Local Fight HST organizer Glen Thompson is protesting the city’s decision to remove the group’s signs, saying the removal violates freedom of speech provisions in the Canadian Charter of Rights and Freedoms.
But Chilliwack Mayor Sharon Gaetz defended the city’s action, saying the bylaw does not prohibit signs on city property, but sets out a permit process aimed at ensuring taxpayers don’t have to foot the bill of removing signs after election and referendum campaigns are over.
On Friday, NDP federal election candidate Gwen O’Mahony stepped into the fray with the $500 needed to obtain the permit, saying there’s not time to mount a court challenge to the bylaw before the June 24 HST referendum.
But Thompson vowed he’ll fight the city’s sign bylaw in court after the HST vote.
Meanwhile, former B.C. Premier Bill Vander Zalm is coming to Chilliwack on June 16 to speak at the Coast Hotel as he winds up a tour of the province promoting opposition to the HST.
Vander Zalm said he wasn’t surprised by the B.C. Liberal government’s promise last month to reduce the HST rate from 12 per cent to 10 per cent by July, 2014, but the final cut is three years away and “people don’t really trust them now.”
“The B.C. Liberals could be out of government by then, or some disastrous thing happens and the province needs more money,” he told The Progress.
“If they can reduce it so easily, they could similarly increase it,” he warned.
But Attorney-General Barry Penner, Chilliwack-Hope MLA, said the reduction is now enshrined in law, and can only be changed by the federal government.
“Vander Zalm hasn’t always had his facts straight,” Penner said. “Once again he’s demonstrated he’s confused.”
“There is now an opportunity for people to vote themselves a tax decrease,” he said, but only if they vote to keep the HST.
Thompson said city crews removed “hundreds” of Vote Yes signs, some of them on private property.

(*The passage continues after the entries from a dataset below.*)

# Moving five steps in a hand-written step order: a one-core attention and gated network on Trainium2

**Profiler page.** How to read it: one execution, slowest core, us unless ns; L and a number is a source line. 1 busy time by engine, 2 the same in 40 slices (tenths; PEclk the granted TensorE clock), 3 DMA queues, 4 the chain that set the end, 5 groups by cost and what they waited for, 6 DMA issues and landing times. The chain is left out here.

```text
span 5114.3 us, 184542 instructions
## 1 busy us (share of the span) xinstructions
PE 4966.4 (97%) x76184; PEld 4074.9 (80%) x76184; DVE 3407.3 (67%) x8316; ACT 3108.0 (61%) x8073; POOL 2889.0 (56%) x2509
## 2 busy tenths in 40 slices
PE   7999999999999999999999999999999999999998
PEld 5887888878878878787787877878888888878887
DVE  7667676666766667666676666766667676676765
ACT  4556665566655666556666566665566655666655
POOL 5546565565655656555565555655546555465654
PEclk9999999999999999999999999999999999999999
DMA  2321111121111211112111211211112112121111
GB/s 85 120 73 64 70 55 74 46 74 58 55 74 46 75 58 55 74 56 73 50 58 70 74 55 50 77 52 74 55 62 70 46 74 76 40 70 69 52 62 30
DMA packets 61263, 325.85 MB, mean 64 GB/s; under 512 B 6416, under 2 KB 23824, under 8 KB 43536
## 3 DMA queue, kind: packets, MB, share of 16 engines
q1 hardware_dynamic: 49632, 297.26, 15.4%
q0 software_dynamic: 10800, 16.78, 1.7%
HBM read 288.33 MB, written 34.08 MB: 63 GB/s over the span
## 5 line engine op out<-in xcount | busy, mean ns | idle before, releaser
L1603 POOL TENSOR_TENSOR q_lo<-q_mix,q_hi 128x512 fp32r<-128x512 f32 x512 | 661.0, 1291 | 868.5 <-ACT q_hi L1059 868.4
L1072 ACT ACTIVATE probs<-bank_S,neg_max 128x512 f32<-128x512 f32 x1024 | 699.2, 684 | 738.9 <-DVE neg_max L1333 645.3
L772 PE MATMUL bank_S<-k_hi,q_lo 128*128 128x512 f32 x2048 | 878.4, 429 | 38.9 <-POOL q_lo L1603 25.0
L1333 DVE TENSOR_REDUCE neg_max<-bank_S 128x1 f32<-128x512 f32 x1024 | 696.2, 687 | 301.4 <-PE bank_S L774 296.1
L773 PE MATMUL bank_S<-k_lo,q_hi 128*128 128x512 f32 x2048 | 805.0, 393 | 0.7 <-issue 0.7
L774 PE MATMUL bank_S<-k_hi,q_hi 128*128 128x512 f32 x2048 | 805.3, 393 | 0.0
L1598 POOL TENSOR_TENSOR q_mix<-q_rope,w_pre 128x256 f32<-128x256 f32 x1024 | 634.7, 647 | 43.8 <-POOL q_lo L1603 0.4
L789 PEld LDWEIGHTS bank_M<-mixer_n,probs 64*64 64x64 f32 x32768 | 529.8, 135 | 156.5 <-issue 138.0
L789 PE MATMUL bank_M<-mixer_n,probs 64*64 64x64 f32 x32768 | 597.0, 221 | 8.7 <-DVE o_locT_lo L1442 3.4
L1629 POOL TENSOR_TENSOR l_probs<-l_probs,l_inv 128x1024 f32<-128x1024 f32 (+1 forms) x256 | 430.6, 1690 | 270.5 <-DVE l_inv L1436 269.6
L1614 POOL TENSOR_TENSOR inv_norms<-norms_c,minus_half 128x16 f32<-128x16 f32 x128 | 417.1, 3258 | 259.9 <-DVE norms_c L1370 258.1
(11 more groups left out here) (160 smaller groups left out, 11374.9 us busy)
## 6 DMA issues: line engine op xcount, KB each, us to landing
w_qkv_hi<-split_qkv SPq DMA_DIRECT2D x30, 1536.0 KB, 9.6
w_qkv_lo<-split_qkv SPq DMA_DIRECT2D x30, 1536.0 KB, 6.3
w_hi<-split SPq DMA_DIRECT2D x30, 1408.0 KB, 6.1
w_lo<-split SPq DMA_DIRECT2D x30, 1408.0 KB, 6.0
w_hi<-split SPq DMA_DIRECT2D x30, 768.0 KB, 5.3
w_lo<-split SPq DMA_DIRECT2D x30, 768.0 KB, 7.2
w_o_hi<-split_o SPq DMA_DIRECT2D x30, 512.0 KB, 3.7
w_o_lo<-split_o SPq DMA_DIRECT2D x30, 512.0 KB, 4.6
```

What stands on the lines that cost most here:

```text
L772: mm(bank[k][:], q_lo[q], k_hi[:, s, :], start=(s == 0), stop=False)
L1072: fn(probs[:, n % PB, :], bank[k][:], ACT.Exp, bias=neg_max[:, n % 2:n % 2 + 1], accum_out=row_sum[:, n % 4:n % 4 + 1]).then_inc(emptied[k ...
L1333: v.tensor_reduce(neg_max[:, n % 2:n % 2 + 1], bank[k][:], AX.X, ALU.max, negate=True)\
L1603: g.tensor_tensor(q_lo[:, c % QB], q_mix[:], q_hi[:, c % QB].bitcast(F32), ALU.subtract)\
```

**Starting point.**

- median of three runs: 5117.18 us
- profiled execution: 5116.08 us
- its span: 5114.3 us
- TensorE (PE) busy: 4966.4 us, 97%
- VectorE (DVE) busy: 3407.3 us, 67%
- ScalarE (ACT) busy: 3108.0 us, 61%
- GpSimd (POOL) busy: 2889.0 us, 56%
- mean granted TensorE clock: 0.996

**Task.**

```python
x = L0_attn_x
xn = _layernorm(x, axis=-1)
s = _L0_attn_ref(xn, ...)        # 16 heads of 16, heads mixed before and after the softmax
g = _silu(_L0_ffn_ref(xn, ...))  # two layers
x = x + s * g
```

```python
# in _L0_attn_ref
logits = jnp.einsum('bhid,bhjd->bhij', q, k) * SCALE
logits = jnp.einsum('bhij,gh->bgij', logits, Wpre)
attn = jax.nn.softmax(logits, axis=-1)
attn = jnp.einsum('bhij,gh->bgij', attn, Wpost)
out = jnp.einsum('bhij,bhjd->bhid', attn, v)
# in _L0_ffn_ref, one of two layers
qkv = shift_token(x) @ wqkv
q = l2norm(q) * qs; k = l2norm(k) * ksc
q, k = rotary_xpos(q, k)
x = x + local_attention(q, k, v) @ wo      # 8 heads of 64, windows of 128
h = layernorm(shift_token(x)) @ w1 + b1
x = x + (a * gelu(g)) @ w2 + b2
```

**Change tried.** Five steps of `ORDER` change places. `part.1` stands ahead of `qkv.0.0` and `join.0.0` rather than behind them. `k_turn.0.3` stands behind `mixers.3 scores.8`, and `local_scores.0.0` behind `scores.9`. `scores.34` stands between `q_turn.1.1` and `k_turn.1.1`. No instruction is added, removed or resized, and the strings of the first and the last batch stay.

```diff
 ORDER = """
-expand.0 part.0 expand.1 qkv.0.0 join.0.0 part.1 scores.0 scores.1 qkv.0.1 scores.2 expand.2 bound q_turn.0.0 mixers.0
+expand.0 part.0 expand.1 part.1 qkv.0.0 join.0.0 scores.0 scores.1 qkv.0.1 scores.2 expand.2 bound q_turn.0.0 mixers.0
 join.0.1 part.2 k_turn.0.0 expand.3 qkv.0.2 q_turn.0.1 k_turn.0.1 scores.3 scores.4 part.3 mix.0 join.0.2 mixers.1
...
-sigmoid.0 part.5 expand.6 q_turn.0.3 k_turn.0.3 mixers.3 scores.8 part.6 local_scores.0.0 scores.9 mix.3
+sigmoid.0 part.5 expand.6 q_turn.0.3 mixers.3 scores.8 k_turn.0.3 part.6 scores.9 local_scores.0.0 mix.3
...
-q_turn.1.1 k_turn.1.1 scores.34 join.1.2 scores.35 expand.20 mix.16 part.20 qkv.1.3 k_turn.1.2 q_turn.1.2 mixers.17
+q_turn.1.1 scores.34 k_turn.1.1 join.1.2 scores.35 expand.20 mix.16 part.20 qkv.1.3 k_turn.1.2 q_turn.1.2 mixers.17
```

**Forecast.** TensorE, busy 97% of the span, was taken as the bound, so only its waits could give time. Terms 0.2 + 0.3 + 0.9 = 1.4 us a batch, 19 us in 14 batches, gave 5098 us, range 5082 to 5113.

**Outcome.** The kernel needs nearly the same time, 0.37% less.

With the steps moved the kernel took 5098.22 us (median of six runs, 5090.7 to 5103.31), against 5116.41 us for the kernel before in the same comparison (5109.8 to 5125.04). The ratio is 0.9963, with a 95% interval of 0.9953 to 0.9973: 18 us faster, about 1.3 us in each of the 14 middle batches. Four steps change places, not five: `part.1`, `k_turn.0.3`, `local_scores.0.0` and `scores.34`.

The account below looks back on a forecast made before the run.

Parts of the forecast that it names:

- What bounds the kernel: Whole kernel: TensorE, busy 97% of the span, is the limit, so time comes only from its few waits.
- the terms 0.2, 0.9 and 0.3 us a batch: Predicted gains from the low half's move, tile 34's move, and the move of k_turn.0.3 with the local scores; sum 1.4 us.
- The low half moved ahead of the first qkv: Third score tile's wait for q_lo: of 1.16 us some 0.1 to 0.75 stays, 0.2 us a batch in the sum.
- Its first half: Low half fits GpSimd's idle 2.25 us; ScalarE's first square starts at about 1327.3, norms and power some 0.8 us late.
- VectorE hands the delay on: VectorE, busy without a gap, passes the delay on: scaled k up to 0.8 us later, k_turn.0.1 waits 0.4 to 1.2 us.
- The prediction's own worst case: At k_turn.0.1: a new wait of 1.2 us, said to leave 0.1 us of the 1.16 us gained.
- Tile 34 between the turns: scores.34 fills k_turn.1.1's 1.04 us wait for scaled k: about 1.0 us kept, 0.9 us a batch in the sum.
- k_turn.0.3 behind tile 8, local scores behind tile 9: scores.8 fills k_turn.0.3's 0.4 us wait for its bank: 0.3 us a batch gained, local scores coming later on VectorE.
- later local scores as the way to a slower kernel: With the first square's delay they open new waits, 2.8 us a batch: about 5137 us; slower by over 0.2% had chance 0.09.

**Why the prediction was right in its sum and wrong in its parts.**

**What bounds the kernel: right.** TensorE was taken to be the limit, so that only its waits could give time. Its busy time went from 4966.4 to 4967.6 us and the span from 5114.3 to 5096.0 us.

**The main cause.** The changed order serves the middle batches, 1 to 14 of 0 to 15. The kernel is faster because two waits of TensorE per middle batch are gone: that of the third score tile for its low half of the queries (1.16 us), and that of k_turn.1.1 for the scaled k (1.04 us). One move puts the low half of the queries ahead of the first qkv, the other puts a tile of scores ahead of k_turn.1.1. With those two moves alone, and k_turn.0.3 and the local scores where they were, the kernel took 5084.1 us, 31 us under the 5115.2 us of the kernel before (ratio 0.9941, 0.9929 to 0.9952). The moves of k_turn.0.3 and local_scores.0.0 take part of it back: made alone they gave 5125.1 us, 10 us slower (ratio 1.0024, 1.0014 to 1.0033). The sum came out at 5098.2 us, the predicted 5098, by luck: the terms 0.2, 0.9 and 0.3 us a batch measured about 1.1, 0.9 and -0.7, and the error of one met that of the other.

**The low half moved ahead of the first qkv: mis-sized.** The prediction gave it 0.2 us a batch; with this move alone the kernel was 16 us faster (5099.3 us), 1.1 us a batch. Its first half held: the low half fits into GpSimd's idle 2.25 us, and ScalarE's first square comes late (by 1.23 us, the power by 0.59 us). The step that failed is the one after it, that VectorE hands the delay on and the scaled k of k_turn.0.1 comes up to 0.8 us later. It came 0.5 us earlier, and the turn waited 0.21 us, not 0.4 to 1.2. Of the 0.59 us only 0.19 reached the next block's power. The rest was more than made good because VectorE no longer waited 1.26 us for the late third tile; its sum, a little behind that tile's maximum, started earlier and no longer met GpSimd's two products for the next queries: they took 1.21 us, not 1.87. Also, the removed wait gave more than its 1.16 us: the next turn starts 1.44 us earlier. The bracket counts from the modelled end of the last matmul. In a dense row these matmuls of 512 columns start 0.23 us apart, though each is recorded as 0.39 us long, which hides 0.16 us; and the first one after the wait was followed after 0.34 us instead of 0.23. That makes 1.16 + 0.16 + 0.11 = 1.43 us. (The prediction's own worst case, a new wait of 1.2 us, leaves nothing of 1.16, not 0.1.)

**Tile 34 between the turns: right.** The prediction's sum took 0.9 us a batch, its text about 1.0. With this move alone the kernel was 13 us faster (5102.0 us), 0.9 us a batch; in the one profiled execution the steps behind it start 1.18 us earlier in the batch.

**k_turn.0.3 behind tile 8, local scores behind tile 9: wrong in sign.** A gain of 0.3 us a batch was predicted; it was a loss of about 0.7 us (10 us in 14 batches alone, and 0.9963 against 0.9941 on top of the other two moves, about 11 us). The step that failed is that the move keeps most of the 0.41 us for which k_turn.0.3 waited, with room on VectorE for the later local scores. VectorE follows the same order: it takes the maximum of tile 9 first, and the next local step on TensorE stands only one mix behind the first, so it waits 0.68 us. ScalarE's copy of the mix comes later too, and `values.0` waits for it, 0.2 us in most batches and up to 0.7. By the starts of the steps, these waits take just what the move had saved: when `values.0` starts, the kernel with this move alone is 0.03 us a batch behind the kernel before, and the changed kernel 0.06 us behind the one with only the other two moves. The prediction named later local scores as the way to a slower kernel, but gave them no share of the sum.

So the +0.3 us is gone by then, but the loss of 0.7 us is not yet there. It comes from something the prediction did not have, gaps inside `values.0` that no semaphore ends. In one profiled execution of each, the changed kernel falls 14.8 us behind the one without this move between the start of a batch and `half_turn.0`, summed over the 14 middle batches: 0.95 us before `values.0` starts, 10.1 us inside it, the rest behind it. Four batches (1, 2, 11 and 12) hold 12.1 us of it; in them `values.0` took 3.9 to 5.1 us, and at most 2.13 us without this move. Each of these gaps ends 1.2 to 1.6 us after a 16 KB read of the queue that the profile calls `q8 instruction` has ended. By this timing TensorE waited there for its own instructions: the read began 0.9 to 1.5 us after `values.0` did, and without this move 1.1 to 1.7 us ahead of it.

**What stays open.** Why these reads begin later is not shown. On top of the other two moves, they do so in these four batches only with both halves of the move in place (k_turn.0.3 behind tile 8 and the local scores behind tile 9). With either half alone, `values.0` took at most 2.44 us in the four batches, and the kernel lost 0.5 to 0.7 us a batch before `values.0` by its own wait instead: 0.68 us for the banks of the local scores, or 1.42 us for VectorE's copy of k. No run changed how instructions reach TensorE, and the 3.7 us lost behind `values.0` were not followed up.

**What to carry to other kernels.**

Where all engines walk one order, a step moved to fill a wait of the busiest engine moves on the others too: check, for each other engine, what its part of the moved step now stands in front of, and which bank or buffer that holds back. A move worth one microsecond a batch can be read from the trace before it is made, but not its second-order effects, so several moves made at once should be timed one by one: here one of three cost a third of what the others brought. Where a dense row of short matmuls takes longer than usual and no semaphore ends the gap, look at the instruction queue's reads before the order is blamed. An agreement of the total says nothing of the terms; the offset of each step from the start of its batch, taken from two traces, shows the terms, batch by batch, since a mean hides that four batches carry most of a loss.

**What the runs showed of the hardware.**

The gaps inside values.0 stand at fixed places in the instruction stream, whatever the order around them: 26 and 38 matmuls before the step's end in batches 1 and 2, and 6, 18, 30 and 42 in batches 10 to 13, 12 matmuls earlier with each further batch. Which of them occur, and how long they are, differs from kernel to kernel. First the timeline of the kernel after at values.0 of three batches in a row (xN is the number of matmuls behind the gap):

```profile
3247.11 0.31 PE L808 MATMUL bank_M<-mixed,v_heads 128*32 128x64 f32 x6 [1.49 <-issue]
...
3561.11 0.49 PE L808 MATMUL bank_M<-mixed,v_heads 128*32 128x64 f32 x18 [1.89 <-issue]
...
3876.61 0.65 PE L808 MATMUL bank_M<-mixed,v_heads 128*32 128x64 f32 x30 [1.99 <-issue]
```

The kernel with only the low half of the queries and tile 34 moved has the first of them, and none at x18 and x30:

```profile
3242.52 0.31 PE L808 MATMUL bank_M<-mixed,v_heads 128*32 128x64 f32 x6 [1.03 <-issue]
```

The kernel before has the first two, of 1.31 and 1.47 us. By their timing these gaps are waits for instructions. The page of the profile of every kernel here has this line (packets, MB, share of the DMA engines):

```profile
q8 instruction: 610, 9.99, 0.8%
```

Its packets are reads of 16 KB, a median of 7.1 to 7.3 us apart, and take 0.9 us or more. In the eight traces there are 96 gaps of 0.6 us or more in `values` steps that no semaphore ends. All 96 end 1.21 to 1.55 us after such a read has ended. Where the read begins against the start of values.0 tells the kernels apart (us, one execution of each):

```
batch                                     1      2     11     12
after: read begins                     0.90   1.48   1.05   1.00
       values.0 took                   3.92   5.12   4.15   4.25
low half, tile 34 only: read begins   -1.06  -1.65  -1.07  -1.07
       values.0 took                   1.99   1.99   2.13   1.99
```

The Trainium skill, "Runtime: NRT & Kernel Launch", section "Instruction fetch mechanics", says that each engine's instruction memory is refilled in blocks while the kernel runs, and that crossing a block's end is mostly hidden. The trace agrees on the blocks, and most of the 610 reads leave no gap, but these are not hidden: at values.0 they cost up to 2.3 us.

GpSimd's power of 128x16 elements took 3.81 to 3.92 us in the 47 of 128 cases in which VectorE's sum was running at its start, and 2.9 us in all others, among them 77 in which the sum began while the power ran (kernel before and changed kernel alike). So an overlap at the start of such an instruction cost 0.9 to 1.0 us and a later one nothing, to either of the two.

He insisted the $500 permit fee, though refundable, infringes on the rights of every citizen to freedom of speech.
“What if you don’t have the $500, or you’re illiterate and can’t read, does that mean you can’t participate?” he asked.
“We intend to challenge (the bylaw) in the Supreme Court,” he said. “We maintain our signs are legal.”

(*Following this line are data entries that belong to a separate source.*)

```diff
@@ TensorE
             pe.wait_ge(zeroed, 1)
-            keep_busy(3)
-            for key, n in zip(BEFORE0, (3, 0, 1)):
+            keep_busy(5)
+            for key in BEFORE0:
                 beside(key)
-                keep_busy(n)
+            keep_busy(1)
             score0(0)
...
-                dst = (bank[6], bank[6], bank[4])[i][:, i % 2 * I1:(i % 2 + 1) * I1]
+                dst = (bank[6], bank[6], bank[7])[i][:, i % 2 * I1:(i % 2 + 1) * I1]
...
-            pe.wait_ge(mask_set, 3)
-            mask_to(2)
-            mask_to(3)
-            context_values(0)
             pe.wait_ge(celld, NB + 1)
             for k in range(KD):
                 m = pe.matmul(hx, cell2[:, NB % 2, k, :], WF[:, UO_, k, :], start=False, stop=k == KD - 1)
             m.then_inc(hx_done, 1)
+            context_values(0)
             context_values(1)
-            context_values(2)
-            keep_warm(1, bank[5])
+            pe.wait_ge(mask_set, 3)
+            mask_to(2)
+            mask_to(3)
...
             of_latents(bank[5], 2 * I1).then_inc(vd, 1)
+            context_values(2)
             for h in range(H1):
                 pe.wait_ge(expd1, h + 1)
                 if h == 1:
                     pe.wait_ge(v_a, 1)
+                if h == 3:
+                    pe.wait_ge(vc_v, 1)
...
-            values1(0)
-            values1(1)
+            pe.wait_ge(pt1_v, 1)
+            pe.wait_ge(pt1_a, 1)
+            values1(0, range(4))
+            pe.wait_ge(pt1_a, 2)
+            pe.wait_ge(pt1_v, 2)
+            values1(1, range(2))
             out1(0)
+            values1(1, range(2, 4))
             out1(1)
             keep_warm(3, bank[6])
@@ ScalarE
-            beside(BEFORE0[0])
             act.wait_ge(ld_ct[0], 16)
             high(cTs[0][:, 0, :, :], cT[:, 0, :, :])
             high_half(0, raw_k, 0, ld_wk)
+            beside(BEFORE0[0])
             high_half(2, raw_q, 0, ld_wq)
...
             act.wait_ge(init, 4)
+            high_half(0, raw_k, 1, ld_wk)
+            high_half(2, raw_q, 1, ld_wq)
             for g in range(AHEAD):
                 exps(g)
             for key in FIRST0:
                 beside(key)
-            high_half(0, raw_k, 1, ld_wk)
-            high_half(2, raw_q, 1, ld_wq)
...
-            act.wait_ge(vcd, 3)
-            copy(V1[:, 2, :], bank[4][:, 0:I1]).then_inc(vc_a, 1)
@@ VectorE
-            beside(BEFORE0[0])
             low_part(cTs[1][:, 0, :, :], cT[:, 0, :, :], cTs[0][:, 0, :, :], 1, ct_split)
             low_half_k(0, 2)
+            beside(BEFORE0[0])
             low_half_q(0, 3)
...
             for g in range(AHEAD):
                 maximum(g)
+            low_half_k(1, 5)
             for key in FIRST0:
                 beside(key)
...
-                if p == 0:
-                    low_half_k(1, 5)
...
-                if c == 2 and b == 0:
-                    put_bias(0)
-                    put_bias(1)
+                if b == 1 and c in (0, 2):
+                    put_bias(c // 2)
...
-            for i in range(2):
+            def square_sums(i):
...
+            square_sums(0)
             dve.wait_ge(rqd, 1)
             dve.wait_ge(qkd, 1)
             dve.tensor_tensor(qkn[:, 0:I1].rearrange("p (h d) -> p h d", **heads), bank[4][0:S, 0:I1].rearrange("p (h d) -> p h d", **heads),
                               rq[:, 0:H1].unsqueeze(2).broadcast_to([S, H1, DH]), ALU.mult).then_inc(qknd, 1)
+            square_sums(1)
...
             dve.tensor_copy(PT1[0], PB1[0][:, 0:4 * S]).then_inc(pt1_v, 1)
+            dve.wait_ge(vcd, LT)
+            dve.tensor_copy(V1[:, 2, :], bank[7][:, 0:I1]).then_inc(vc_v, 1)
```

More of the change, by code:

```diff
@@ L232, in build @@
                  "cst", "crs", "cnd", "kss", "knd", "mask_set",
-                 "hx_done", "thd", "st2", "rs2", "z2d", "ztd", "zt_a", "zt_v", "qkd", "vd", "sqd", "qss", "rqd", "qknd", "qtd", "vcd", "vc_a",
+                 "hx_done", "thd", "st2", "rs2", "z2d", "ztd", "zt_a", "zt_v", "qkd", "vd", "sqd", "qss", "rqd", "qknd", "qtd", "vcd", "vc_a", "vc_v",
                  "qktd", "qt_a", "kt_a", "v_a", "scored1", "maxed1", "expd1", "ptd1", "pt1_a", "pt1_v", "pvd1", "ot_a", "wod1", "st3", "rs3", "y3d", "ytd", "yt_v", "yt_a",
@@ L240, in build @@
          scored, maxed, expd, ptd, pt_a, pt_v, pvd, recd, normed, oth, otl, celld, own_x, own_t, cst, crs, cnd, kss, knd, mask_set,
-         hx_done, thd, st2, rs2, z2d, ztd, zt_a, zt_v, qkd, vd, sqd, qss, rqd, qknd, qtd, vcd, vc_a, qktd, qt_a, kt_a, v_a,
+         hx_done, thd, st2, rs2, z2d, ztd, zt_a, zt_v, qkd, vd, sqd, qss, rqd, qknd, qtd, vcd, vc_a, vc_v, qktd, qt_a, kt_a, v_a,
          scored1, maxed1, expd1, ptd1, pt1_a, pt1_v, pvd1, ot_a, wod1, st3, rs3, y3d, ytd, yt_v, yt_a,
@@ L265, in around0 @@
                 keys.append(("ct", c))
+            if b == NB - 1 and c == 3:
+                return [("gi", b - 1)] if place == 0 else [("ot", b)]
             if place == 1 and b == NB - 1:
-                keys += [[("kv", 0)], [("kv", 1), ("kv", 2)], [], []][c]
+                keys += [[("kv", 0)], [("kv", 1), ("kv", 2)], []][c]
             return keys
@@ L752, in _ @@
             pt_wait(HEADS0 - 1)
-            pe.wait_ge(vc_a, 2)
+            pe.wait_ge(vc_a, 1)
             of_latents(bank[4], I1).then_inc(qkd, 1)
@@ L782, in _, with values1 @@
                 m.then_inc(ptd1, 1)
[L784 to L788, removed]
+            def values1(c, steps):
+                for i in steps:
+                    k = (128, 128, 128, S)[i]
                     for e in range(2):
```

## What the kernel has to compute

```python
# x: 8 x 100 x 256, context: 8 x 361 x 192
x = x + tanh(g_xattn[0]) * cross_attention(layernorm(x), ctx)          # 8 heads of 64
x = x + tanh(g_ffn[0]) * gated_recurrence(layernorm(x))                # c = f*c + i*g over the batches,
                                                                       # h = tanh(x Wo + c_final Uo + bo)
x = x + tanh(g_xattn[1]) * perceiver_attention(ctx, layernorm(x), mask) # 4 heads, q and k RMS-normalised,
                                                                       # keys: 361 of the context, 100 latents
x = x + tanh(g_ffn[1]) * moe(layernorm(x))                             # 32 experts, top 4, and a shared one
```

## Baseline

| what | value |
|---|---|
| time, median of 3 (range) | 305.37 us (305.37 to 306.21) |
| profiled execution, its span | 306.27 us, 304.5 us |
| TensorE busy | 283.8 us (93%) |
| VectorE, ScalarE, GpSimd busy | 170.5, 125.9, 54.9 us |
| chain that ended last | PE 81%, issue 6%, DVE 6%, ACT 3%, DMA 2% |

Gaetz said the bylaw does not prohibit signs, but sets up a process so city taxpayers don’t have to pay the cost of removing them after the election or referendum is over.
“They may or may not support your point of view, but they don’t want their tax dollars paying for the removal,” she said.
“We would never stifle a group’s freedom of speech,” she said. “If you pick up all your signs, you get all your money back.”
Clive Edwards, the Western Block Party’s candidate in the last federal election, didn’t think his role in the local sign campaign, led by NDP stalwarts Thompson and O’Mahony, proved the adage about politics making strange bedfellows.
“On a lot of issues, we’re on the same page,” he said. “On basic things, we don’t differ.”
He said the HST is “underwriting globalization” that both parties oppose.
“We don’t want poor people in B.C. giving their money to rich people – and that’s exactly what this tax does,” he said.
Ben Besler, who organized the original Fight HST petition drive in the Fraser Valley that led to the referendum, said he would have been “embarrassed by the oversight” to obtain a permit before erecting the group’s signs in Chilliwack.
But Besler said he was even more upset by Thompson’s suggestion that the organization is “too poor” to pay the $500 cost of a permit.
“I don’t see that organization as poor,” he said, pointing out the group got “900 more petition signatures than John Les had votes” in the last provisional election, and could have raised the $500 through donations.
Besler said he even offered on his Facebook page to pay the $500 himself.
“My thing is, no one’s above the law,” he said. “I’m all in favour of Gaetz’s decision.”
Besler said he hasn’t changed his mind about the HST, but he “stepped down” as the local organizer of the Fight HST campaign when he became the B.C. Conservative Party’s regional director in the Fraser Valley.
He said there was “no animosity” in his decision to leave the Fight HST organization.
“I had to step away and focus my energies elsewhere,” he said.